Chinese Student Jailed for Spying on US Military Base

The accused Zhao Qianli. (Image:  MCSO)
The accused Zhao Qianli. (Image: MCSO)

A 20-year-old Chinese student, Zhao Qianli, was sentenced to prison recently for taking pictures of a U.S. naval base in Florida. Zhao’s sentencing has raked up the issue of Chinese student espionage yet again.

Arrest and sentencing

As per court documents, Zhao had entered the naval base’s Joint Interagency Task Force South military property on September 26, 2018, without permission. There is a fence line surrounding the property clearly noting that it is a restricted area.
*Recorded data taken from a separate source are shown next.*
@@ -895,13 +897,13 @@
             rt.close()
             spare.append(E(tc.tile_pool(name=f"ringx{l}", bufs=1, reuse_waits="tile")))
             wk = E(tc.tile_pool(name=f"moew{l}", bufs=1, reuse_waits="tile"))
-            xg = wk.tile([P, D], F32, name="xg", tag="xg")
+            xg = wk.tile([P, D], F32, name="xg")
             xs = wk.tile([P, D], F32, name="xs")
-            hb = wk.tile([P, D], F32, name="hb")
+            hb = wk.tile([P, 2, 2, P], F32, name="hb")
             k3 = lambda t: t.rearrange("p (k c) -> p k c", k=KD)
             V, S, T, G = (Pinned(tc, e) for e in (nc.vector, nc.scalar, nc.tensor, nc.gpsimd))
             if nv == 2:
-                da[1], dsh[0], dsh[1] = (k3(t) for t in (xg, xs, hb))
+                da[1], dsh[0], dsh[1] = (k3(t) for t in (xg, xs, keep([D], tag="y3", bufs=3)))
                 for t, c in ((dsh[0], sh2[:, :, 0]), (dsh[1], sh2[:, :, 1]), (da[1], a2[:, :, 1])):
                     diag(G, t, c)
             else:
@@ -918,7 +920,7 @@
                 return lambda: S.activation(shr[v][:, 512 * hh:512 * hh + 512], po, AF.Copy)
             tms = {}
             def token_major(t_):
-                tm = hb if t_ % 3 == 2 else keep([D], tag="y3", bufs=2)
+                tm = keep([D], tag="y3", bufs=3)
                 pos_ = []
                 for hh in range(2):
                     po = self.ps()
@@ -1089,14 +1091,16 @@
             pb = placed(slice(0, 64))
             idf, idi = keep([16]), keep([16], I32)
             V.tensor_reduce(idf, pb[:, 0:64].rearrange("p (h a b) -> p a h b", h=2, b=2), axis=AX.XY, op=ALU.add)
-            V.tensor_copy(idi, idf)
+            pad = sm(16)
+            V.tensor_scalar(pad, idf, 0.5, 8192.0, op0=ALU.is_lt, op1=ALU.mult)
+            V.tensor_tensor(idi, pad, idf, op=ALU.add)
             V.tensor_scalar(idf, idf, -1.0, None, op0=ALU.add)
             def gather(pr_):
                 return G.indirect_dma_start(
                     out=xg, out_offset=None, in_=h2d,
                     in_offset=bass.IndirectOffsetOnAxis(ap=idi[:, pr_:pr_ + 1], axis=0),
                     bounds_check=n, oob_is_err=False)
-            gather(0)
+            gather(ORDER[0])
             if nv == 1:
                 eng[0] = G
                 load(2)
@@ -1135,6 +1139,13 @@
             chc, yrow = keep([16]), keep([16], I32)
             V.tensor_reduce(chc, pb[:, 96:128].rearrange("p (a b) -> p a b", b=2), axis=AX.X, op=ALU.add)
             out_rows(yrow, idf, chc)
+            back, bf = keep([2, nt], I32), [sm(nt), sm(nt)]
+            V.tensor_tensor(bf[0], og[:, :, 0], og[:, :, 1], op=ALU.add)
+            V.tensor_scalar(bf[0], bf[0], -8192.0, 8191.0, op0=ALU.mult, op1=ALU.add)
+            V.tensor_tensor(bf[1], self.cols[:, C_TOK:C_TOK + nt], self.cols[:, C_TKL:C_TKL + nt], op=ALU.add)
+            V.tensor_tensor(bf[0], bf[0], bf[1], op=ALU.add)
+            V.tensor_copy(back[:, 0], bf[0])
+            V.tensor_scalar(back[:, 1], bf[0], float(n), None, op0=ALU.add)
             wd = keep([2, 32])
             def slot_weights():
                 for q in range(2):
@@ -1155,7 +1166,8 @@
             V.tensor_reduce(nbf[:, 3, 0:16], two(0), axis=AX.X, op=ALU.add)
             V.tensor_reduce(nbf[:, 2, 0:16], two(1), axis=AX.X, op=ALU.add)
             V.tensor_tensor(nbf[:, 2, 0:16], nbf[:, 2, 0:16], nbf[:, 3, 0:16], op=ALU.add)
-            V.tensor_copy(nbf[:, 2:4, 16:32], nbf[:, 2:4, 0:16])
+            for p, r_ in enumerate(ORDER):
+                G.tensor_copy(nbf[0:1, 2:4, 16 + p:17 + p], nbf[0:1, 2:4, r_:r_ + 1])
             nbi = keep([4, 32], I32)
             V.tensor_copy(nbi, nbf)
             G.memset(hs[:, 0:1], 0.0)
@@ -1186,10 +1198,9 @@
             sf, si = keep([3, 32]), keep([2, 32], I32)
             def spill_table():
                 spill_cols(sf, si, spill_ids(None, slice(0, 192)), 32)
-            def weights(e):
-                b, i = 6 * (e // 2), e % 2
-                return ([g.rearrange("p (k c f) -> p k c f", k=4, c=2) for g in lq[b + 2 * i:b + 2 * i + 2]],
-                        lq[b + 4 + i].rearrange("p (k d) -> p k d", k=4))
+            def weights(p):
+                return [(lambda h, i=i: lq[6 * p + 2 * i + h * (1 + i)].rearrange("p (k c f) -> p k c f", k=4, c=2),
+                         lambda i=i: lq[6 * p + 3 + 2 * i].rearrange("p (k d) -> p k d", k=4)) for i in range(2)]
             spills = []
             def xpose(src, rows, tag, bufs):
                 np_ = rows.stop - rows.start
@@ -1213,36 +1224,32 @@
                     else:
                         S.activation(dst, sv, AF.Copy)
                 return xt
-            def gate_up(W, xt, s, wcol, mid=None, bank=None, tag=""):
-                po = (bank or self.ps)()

Once inside, Zhao apparently went to an area that contained a large number of satellite dishes and antennas. It was here that Zhao took photographs and videos of the equipment. He was immediately arrested and charged with criminal trespassing. “At that time, Zhao Qianli, who speaks limited broken English, stated he was ‘lost’ and only a ‘dishwasher from New Jersey,’” his arrest affidavit states (FlKeysNews).

He was subsequently arrested by the FBI on November 30. Zhao claimed that he was in the U.S. as a part of a summer exchange program sponsored by the North University of China. The judge sentenced Zhao to one year in prison for photographing national defense installations without permission.

Once inside, Zhao apparently went to an area that contained a large number of satellite dishes and antennas. (Image: pixabay / CC0 1.0)

Once inside, Zhao apparently went to an area that contained a large number of satellite dishes and antennas. (Image: pixabay / CC0 1.0)

The Florida facility is one of the leading intelligence fusion centers of the world, tracking over 1,000 suspects every day. Intelligence images are turned into VR programs in the facility. The Joint Interagency Task Force is believed to monitor almost 42 million square miles of the planet and is tasked with tracking anti-U.S. threats. The facility also monitors narcotics shipments headed to the country. In addition to U.S. military personnel, representatives from 13 countries work at the Florida facility.  

Chinese student espionage

“In a world where technology is available, where we are training their scientists and engineers, and their scientists and engineers were already good on their own, we are just making them able to not have to toil for the same amount of time to get capabilities that will rival or test us,” a senior official in the office of Director of National Intelligence Dan Coats said in a statement (CNN).

The problem of Chinese student espionage has been a hotly discussed topic in the U.S. intelligence community. Senator Richard M. Burr, head of the Senate Intelligence Committee, recently stated that it was difficult to sort out Chinese students who genuinely wanted to learn and those who were sent here by the Chinese Communist Party (CCP) to steal American technology.

He predicts the U.S. to sharply reduce the number of visas given to Chinese students soon. In fact, he admitted to having already asked the universities in his state to prepare for a sharp drop in Chinese student enrollment. “I am more concerned with the fictitious effort to be educated in America — work for 10 years — with the full intent to bring back to China everything you can learn, store, or steal,” he said to The New York Times.

Richard Burr (on the left) believes the U.S. will cut down visas to Chinese students. (Image: The White House)

Last year, the U.S. State Department had reduced the visa term length for Chinese students who were studying in some select fields like robotics, aviation, advanced manufacturing, and so on. While earlier, the visa was valid for five years, the term length was reduced to just one year under the new rules. U.S. intelligence agencies will be closely watching suspect Chinese students as a part of their broader plan to block Beijing from stealing the intellectual properties and trade secrets of American companies.